While in Bettini’s competent hands the anthropology of translation opens up literary texts to historical analysis in ways that I personally found rewarding and stimulating, it may find its critics among some more historically minded readers. When, for example, in reconstructing the interpretation of Terence’s prologues recourse is made to the commentary by Aelius Donatus (whose pupil, Jerome, was one of the most renowned biblical translators in antiquity), one is left wondering how Donatus’ own historical perspective might have influenced his approach to the phrase bene vertere. However, Bettini is well aware of the historical nuances and the dangers of flattening the historical and cultural layers within antiquity. When, for example, he argues that Terence’s appropriation of Menander is not to be framed as an instance of furtum, because the borders of literary property in Roman culture do not extend to texts in foreign languages, he supplements the observation with a full note on the accusation of plagiarism moved against Virgil for his use of Homeric models. Here, however, though Bettini himself argues for historical change, one is left wanting a deeper engagement with the questions of the development of notions of literary property and originality over time and their relation to translation practices.6
Nonetheless, this book’s sophistication and breadth is further testimony to the author’s unique ability to stimulate thought and open new avenues of investigation. At the heart of Bettini’s approach lies a belief that culture is essentially discourse: if a society is understood as the system of symbols through which it represents itself, then the role of the cultural historian is that of teasing out the metaphors that structure and inform a culture’s experience of the world. In Bettini’s approach, therefore, language itself is historical evidence; the metaphors through which language operates can never be presumed to be “dead” or “accidental” but rather are alive with meaningful cultural associations, which both reflect and mold their users’ beliefs. The book is thus a recommended read for anyone interested in the history of translation, semiotics and literary criticism, and above all for classicists interested in the “future of philology”7 and the possibilities (and limitations) of using literary texts as part of a cultural narrative.
Notes
1. The Ears of Hermes: Communication, Images and Identity in the Classical World (Columbus, OH: 2011); The Portrait of the Lover (Berkeley: 1999); Anthropology and Roman Culture: Kinship, Time and Images of the Soul (Baltimore: 1991).

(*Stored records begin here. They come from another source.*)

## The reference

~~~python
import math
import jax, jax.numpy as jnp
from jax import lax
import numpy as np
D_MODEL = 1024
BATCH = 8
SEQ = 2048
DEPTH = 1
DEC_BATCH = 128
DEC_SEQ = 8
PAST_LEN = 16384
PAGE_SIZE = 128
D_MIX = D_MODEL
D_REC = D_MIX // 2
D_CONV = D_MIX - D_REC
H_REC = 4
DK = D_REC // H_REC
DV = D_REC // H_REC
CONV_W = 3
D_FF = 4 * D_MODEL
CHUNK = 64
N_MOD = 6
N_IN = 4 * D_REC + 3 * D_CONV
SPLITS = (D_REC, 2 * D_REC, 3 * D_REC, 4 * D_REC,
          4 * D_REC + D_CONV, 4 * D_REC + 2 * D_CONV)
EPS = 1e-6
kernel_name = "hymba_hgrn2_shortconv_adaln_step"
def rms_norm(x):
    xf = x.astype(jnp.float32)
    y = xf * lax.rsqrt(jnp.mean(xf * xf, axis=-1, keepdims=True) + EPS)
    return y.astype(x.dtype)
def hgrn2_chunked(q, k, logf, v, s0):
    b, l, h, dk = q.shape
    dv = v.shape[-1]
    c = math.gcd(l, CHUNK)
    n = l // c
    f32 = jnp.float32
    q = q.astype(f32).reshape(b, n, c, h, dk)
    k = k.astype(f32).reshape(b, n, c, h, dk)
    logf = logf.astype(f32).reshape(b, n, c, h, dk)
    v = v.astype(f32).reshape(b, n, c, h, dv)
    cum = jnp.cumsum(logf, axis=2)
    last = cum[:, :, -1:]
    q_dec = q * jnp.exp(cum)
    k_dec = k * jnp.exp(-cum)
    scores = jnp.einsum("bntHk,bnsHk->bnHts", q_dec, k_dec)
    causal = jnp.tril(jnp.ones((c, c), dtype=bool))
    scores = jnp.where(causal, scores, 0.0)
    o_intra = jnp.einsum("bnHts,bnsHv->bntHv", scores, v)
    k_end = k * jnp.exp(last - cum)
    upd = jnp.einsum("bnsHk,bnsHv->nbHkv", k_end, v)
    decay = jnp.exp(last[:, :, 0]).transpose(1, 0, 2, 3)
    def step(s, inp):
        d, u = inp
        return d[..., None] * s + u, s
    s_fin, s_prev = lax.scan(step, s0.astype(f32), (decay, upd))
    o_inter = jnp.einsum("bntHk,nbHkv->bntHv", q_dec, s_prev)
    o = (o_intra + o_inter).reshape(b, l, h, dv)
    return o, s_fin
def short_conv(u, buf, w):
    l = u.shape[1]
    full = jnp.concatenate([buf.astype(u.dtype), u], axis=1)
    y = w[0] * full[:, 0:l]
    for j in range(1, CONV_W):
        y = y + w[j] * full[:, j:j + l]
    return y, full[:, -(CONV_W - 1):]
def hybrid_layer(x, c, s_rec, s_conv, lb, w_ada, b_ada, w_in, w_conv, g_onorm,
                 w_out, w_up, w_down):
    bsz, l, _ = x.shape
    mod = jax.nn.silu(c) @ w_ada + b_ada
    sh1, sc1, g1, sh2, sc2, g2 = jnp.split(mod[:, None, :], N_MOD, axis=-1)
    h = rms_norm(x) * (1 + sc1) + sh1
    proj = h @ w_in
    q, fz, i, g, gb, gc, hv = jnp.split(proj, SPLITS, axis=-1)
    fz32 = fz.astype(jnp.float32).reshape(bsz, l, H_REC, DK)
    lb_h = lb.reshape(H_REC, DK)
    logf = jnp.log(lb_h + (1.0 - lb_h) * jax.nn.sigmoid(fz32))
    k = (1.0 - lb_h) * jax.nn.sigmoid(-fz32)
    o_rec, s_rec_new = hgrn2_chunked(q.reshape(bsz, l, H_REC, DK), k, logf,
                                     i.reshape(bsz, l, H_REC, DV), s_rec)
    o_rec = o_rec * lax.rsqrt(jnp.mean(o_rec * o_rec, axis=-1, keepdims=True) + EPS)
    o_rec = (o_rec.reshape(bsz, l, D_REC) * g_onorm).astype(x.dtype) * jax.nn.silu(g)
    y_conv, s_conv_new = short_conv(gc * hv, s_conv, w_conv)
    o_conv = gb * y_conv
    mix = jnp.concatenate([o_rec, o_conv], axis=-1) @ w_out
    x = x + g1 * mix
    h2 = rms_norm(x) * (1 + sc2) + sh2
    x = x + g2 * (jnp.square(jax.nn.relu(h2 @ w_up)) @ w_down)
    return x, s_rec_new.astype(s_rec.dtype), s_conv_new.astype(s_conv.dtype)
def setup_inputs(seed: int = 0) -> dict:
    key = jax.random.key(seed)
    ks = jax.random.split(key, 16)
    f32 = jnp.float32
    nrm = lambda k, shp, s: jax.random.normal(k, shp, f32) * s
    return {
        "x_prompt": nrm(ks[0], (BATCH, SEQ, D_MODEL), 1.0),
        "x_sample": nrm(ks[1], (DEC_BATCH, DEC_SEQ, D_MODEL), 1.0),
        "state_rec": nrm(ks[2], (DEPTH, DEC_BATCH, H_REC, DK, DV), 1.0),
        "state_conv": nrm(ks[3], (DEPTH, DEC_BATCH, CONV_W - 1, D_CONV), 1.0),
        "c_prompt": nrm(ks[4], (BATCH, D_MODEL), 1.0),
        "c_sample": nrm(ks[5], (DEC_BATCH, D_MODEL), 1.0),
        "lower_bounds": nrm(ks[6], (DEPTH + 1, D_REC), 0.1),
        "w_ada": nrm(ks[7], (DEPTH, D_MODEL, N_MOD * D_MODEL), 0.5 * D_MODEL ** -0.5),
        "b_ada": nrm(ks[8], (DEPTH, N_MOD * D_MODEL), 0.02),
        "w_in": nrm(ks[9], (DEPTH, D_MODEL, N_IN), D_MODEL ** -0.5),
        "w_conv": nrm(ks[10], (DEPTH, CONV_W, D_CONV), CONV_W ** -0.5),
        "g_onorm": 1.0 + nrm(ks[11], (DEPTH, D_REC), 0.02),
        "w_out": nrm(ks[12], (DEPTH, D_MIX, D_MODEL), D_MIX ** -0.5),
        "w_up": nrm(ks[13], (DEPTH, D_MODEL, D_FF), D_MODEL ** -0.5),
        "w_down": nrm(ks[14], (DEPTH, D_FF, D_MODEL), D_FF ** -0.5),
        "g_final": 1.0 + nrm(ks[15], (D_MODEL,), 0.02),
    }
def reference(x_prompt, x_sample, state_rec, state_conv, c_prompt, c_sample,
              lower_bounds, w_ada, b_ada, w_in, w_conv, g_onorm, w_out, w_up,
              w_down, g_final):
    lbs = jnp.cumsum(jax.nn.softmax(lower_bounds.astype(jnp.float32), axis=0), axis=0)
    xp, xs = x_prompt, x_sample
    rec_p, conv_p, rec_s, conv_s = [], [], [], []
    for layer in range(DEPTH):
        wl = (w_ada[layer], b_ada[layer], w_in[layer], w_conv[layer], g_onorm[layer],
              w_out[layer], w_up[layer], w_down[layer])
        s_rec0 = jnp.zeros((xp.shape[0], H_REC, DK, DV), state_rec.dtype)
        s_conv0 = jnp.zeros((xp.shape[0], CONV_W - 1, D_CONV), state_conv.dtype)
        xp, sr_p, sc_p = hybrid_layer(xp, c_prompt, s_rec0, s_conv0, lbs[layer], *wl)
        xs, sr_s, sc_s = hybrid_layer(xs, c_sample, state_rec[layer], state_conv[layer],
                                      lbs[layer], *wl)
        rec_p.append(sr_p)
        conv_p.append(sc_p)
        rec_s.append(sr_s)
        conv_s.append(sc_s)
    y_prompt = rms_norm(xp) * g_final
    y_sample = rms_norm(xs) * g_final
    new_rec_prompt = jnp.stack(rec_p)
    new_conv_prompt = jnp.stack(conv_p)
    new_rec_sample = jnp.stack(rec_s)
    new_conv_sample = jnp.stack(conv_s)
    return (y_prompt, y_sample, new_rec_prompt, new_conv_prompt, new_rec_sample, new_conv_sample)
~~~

2. L. Venuti, “Translation, Interpretation and Canon Formation”, in A. Lanieri and V. Zajko, Translation and the Classics: Identity as Change in the History of Culture (Oxford: 2008).

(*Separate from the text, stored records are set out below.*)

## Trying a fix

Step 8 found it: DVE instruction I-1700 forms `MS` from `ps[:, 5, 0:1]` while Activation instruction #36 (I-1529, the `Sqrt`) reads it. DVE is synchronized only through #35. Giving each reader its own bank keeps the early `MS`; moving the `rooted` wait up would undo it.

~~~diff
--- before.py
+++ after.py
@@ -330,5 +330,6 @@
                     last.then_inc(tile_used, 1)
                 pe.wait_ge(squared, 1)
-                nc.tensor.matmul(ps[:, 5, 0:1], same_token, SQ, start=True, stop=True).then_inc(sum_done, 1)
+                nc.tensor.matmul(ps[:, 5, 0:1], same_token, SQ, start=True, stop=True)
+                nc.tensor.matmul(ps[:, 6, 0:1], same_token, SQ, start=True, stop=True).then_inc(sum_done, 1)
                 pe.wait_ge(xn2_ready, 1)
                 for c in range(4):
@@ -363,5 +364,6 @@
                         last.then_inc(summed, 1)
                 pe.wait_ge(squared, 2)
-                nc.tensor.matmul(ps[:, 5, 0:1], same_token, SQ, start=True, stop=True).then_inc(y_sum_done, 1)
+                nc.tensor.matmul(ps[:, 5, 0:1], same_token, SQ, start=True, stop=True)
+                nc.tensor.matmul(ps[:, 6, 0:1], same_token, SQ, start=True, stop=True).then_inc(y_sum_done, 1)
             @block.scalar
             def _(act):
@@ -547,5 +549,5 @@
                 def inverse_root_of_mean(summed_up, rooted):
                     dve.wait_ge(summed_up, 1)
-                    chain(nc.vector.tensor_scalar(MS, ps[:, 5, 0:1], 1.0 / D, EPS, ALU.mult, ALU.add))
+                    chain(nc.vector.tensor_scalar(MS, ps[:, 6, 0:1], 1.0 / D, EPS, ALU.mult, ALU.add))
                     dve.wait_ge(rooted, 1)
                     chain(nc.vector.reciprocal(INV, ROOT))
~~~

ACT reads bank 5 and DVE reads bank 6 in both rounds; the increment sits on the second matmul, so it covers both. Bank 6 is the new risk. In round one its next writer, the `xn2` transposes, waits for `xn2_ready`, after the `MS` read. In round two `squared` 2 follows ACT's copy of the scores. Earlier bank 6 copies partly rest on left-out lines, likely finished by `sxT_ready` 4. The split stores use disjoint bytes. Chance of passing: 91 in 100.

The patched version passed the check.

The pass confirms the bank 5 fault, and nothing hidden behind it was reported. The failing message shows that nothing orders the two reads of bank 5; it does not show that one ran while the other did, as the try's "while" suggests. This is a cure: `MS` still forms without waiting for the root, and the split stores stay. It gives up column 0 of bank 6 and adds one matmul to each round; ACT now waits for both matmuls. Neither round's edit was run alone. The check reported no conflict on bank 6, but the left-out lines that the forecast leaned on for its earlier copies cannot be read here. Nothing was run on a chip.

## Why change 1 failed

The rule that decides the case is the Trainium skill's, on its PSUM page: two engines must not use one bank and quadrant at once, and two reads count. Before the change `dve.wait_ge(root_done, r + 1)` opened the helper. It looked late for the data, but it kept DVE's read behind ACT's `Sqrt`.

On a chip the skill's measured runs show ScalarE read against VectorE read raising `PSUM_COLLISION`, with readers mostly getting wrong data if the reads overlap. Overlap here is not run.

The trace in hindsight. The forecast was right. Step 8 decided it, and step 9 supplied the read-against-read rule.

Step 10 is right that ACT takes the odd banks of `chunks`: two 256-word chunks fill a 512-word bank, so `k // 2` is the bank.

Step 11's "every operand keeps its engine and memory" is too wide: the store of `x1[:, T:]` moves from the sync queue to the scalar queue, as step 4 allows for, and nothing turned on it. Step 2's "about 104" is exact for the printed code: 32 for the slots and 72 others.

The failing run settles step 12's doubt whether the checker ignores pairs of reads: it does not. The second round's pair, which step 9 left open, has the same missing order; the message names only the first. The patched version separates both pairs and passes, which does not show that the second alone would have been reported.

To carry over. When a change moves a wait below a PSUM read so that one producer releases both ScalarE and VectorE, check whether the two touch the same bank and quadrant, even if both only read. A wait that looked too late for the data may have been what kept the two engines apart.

3. L. Venuti, The Scandals of Translation: Towards an Ethics of Difference (London and New York: 1998).
4. For a short but comprehensive introduction to Bettini’s anthropology of the Classics see M. Bettini, “Anthropology” in A. Barchiesi and W. Scheidel, The Oxford Handbook of Roman Studies (Oxford: 2010).
5. See for example J. Adams, Bilingualism and the Latin Language (Cambridge: 2008); J. Adams, M. Janse, S. Swain (eds.), Bilingualism in Ancient Society: Language Contact and the Written Text (Oxford: 2002).
6. For which, see now S. McGill, Plagiarism in Latin Literature (Cambridge. 2012).
7. S. Pollock, “Future Philology? The fate of a soft science in a hard world,” Critical Inquiry 35.4, 2009, The Fate of Disciplines, edited by J. Chandler and A. I. Davidson, 931-61.